Потолкавшись дома, Екатерина уходила к соседям, а я залезал на печку и делал скрипки. Натягивал на досочку струны из ниток, во дворе выдергивал прут из метелки и делал смычок. Потом подставлял в угол табуретки, доставал с божницы восковую свечку и натирал воском струны и смычок.

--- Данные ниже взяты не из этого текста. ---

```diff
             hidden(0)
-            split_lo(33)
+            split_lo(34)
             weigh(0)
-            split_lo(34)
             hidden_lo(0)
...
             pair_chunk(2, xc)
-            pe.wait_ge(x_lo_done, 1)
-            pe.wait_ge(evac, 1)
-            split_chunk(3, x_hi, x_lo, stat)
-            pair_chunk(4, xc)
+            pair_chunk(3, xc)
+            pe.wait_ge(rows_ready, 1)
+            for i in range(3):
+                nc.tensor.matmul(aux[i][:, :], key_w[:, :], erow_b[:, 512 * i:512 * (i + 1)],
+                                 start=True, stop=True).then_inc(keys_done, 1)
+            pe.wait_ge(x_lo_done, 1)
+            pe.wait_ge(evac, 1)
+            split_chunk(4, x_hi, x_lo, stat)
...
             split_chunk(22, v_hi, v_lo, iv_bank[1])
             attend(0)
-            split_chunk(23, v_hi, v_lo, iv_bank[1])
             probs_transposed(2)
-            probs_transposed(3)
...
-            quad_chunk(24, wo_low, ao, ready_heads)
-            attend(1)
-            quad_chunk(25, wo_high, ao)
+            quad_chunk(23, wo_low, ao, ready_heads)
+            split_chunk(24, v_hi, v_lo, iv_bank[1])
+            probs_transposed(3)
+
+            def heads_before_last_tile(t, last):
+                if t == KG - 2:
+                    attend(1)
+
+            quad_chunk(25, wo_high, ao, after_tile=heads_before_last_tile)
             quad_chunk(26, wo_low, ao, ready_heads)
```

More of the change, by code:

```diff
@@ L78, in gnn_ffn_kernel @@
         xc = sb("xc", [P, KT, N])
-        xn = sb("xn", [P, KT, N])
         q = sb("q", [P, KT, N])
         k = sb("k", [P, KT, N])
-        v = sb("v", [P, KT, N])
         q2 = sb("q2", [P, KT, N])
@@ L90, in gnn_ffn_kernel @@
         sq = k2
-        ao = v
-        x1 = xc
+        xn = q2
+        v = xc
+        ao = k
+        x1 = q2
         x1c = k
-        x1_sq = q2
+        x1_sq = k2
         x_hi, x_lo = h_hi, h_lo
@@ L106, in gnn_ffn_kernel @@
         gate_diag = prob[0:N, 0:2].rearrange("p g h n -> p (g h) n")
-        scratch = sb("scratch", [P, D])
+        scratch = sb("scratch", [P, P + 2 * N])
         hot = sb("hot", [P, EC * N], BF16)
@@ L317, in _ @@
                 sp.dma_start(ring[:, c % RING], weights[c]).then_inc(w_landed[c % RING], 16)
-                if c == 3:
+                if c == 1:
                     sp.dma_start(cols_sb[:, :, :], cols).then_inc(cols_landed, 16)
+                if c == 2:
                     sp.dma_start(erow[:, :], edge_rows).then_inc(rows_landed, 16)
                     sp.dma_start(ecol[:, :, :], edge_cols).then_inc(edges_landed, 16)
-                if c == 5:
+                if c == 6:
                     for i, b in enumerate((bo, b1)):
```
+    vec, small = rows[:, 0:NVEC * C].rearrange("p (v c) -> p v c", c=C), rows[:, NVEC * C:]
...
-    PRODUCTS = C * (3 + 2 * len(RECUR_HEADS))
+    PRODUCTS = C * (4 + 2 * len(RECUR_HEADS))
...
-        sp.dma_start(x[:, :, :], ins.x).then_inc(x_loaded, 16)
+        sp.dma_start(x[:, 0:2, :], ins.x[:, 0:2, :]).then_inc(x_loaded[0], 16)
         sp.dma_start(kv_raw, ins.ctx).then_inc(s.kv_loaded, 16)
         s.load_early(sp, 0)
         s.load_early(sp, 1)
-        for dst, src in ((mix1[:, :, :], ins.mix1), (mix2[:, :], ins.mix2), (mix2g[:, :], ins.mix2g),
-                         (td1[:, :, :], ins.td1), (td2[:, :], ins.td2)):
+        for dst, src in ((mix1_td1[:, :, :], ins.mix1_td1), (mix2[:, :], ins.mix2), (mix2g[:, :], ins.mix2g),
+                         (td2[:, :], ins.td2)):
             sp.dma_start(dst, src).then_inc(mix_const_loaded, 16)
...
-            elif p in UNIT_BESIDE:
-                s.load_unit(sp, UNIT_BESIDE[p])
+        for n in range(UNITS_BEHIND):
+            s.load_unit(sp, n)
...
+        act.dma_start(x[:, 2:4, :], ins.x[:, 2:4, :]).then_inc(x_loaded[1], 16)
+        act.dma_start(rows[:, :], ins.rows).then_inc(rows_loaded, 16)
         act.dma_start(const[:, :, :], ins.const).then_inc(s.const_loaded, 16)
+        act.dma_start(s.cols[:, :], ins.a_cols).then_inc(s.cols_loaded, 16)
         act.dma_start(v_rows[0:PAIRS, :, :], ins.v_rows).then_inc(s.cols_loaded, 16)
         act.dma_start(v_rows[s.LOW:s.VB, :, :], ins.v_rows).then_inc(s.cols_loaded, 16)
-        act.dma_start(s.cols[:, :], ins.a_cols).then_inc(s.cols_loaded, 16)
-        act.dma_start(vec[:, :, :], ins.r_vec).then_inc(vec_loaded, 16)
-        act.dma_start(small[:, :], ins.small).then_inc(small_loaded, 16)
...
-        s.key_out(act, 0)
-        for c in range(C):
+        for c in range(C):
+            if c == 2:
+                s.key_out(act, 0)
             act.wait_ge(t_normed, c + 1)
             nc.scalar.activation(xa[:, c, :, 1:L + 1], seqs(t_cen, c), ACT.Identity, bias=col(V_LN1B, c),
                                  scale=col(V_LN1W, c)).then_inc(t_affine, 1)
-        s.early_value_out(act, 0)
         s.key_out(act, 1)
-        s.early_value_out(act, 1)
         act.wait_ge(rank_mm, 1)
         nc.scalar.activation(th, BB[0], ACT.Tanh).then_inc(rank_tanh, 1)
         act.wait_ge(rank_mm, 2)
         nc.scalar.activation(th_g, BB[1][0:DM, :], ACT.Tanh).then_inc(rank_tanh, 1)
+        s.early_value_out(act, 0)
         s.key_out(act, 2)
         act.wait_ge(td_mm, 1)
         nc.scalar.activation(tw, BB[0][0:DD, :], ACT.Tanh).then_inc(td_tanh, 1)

В одной иконе под стеклом стояли две венчальные толстые свечи, украшенные цветами. Мне думалось: если я натру этой свечкой струны скрипки, то моя скрипка заиграет, как настоящая. Я так и сделал. Но скрипка по- прежнему выла, как полозья во время злого мороза.

Иной раз приходила навестить нас сестра. Она совала нам тайком кусок хлеба. Я уходил куда-нибудь в угол и ел.

Я не обижался на Екатерину, что она меня не кормит. Я знал, что она и сама голодная.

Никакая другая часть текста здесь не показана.